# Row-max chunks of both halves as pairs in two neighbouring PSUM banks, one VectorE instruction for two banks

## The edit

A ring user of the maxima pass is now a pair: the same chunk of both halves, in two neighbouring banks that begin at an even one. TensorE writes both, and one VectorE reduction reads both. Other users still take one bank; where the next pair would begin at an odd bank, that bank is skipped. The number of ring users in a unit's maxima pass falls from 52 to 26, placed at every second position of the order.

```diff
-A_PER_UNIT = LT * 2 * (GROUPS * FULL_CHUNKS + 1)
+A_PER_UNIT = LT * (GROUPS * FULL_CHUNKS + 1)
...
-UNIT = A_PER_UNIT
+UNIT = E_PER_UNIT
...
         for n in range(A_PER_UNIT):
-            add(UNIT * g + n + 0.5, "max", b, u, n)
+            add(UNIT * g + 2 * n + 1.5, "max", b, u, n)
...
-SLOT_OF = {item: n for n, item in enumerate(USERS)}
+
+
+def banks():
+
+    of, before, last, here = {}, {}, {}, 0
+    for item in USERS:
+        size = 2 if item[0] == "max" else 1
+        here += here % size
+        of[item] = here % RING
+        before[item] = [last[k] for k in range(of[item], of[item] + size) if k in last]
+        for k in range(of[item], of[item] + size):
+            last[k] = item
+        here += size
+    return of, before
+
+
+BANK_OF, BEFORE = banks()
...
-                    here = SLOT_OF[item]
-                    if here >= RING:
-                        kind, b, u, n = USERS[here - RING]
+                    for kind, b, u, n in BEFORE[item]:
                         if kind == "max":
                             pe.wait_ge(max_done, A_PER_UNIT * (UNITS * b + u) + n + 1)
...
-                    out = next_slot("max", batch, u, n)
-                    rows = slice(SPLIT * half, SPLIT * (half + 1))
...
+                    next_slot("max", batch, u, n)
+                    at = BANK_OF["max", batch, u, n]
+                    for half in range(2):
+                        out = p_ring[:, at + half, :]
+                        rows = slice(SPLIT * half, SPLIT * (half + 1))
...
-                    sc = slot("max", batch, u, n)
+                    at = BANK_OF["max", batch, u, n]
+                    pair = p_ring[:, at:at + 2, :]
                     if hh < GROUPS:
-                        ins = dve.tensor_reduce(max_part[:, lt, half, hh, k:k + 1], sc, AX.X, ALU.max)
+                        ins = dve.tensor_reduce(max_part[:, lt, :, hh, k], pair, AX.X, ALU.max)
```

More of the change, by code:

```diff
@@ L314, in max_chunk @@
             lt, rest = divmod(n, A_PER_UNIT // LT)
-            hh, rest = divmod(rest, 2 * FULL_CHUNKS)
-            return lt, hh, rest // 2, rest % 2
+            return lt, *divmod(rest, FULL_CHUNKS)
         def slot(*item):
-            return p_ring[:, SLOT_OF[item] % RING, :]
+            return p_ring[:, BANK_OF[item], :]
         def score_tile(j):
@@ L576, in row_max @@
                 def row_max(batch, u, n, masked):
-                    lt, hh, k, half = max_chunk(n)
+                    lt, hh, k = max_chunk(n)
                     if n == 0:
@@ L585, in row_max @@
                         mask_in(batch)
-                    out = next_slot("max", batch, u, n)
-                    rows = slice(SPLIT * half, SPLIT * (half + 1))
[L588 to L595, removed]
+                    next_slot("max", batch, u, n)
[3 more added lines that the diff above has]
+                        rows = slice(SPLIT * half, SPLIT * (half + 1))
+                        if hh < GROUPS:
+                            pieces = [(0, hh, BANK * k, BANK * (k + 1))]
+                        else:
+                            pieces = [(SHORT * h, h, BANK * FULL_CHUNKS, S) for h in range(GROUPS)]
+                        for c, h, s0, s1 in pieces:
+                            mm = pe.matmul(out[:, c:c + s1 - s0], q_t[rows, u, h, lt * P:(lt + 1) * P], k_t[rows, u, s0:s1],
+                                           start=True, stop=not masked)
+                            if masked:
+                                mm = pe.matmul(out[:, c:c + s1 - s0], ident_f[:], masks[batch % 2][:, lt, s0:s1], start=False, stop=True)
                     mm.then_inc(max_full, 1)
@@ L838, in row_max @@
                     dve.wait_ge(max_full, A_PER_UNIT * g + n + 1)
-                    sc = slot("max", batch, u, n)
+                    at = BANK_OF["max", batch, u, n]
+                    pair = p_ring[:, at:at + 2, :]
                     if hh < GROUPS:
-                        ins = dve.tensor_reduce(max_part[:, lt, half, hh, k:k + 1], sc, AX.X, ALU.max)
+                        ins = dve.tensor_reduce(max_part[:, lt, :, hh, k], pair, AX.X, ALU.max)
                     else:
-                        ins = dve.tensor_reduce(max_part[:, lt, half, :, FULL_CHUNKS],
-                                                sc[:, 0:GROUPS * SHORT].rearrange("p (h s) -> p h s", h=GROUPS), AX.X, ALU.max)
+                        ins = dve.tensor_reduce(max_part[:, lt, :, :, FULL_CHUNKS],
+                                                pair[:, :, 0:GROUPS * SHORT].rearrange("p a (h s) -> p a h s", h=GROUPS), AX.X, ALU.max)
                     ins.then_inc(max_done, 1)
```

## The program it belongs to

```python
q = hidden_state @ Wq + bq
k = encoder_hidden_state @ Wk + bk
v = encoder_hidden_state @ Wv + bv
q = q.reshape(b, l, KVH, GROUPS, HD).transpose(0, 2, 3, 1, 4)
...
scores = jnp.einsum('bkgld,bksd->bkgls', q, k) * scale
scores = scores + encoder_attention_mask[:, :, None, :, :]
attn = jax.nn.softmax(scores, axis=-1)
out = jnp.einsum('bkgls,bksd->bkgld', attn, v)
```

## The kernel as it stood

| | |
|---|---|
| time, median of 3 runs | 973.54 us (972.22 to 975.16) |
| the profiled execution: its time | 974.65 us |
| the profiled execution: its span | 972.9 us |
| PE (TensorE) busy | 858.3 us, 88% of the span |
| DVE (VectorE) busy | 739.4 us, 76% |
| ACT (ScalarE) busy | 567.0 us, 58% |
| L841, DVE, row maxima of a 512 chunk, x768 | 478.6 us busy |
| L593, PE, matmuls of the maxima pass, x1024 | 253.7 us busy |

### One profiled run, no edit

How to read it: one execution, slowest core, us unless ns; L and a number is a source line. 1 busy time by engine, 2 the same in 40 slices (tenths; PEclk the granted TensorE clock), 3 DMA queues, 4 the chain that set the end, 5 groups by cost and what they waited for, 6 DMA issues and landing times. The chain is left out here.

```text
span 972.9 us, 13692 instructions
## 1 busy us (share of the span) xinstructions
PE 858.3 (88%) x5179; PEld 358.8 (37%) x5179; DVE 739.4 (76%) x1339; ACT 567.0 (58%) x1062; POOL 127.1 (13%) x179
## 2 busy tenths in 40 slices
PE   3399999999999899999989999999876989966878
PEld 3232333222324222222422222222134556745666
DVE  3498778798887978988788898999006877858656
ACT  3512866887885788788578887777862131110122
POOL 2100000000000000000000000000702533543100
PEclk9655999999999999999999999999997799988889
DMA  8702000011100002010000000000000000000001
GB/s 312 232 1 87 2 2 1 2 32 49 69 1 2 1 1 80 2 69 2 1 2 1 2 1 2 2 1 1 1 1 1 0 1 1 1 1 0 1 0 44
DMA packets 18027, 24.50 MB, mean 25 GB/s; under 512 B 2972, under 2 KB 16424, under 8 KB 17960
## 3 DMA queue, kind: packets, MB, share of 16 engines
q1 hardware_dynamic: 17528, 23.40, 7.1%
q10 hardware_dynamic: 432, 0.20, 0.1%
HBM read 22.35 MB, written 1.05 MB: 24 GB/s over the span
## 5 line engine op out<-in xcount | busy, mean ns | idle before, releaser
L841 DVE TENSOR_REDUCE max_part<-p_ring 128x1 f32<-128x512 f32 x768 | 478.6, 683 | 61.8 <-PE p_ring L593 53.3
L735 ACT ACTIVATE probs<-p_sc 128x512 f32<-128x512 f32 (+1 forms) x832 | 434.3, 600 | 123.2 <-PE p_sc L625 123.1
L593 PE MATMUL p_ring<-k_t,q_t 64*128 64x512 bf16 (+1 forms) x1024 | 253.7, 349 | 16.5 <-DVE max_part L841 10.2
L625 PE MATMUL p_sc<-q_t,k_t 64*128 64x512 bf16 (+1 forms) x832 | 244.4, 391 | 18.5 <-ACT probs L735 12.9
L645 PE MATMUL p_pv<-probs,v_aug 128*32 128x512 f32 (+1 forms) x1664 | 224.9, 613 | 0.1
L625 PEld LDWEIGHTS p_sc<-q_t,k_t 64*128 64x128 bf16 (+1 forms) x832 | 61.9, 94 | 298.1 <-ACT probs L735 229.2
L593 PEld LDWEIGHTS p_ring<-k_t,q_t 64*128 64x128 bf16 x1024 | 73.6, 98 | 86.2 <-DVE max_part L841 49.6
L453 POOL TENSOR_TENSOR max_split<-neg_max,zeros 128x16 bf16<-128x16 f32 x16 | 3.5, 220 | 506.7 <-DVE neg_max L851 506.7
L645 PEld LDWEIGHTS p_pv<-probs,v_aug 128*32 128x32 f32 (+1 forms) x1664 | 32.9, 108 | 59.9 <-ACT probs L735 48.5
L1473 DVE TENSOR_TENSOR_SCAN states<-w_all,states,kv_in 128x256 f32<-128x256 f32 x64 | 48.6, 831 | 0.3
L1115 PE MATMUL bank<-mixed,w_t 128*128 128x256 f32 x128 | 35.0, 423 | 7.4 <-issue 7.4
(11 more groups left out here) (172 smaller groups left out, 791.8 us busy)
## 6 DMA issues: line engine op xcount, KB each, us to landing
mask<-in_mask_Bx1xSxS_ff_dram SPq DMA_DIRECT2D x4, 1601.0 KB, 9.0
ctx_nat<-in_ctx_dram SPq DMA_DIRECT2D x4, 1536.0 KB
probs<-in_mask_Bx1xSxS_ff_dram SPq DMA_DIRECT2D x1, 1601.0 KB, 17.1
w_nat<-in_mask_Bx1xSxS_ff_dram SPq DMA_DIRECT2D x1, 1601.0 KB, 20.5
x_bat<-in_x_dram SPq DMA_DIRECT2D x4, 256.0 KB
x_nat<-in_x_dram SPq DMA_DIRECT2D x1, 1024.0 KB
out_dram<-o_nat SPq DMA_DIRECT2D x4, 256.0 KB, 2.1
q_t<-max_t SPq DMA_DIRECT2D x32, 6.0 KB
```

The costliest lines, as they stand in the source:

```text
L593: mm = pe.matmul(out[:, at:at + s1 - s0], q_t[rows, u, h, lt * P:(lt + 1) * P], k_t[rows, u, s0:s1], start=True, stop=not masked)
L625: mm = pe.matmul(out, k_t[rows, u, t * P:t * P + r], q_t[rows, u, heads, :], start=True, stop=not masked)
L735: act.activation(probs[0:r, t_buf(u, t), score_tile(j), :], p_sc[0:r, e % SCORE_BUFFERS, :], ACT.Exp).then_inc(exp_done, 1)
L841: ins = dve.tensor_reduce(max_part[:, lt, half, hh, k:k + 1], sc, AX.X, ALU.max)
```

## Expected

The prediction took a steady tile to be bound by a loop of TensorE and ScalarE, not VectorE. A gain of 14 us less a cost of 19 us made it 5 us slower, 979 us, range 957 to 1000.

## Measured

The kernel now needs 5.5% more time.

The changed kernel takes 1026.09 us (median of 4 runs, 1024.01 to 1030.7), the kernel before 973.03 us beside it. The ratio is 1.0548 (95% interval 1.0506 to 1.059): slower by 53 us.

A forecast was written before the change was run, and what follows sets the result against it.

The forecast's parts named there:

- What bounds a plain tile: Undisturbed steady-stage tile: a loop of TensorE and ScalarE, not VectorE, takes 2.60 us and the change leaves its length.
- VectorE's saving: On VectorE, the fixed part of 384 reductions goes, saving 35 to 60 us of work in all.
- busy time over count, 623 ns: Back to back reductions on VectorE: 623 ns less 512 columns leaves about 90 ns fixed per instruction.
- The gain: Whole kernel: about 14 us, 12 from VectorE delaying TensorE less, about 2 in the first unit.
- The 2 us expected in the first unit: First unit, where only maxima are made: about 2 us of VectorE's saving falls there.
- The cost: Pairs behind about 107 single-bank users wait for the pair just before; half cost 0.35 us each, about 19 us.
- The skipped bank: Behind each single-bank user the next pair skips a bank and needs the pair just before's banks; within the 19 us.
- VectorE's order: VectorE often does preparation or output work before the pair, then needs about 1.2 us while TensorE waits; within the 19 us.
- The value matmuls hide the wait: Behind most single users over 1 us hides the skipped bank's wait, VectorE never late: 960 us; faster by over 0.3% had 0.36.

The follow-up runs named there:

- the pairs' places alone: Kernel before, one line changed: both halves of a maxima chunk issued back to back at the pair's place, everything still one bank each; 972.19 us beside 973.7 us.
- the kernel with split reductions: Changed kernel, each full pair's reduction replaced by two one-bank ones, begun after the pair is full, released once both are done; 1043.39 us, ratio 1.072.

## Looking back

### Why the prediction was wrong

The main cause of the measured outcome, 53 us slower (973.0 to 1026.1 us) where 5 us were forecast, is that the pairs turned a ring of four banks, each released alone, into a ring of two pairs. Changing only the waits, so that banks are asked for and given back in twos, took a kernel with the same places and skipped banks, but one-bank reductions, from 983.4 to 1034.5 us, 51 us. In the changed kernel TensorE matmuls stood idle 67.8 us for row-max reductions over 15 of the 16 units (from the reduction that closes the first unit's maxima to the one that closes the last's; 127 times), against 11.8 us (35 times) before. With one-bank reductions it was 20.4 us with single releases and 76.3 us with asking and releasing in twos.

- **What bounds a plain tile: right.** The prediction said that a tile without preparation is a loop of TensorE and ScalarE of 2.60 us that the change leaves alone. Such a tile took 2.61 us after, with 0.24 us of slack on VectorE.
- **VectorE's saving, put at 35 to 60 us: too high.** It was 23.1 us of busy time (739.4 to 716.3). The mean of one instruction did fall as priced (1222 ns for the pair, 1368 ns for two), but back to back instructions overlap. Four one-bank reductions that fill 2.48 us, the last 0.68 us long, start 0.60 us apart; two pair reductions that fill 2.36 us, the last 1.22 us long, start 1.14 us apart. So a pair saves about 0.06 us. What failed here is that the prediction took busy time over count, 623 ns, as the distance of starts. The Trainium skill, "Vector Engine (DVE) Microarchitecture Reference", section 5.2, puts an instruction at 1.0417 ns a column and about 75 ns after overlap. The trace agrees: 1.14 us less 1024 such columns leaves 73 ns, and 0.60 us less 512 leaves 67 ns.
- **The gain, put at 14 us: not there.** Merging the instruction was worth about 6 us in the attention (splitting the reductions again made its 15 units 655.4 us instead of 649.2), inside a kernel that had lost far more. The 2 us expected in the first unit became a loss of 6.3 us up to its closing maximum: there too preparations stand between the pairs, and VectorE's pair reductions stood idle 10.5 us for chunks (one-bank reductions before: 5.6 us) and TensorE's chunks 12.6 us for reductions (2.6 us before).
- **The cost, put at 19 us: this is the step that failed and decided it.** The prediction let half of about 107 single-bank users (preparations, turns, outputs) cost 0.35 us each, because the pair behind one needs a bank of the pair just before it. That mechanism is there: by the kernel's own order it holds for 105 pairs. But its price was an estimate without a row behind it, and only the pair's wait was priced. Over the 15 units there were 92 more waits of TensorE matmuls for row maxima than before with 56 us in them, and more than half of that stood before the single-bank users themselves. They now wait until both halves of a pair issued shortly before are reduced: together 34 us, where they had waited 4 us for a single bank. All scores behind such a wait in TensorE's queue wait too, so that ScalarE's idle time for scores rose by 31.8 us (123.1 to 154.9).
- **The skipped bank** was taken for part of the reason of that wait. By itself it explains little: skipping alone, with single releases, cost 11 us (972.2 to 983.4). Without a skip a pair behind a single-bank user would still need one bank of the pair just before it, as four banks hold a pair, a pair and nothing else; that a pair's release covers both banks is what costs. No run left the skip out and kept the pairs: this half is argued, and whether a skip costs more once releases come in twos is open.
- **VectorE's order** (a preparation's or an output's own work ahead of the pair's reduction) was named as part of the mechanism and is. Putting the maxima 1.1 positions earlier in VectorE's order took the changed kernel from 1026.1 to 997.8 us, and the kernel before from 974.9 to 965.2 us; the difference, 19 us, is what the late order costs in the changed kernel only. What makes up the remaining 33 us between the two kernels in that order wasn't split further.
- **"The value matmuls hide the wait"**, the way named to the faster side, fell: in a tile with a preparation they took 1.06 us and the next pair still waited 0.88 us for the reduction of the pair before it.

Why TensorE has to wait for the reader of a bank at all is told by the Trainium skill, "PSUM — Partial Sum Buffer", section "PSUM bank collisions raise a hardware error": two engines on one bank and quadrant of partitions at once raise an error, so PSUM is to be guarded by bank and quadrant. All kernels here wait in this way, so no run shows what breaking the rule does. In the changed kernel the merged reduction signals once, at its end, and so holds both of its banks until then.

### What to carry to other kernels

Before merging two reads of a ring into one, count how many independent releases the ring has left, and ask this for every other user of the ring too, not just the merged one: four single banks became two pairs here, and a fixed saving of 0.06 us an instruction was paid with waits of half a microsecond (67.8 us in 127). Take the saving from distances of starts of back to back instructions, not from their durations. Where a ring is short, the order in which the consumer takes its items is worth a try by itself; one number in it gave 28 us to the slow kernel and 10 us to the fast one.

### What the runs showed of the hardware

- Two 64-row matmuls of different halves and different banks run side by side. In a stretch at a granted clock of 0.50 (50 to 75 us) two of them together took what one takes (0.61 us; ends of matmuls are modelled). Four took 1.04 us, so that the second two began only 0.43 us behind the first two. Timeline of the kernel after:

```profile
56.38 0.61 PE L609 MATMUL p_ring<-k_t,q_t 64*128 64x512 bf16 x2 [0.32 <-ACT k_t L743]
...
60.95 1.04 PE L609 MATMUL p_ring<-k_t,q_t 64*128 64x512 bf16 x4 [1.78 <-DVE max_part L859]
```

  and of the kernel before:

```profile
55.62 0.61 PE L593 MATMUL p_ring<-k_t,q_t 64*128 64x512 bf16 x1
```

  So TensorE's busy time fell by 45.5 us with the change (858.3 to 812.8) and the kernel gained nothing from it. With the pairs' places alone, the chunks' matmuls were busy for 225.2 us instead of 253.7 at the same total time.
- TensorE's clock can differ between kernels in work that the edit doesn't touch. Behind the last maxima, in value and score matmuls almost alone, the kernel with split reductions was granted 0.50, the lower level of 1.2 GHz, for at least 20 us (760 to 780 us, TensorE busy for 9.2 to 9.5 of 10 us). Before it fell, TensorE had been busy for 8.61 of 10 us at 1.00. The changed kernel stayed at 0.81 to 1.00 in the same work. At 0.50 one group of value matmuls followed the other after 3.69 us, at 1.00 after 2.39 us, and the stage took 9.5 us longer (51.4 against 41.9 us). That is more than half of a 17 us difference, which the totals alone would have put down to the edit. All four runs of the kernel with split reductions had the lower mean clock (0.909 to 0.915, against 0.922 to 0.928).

* _The task_: The reply must be a number and nothing more: the count of lines above that contain the word "places".

* _Answer box_: 3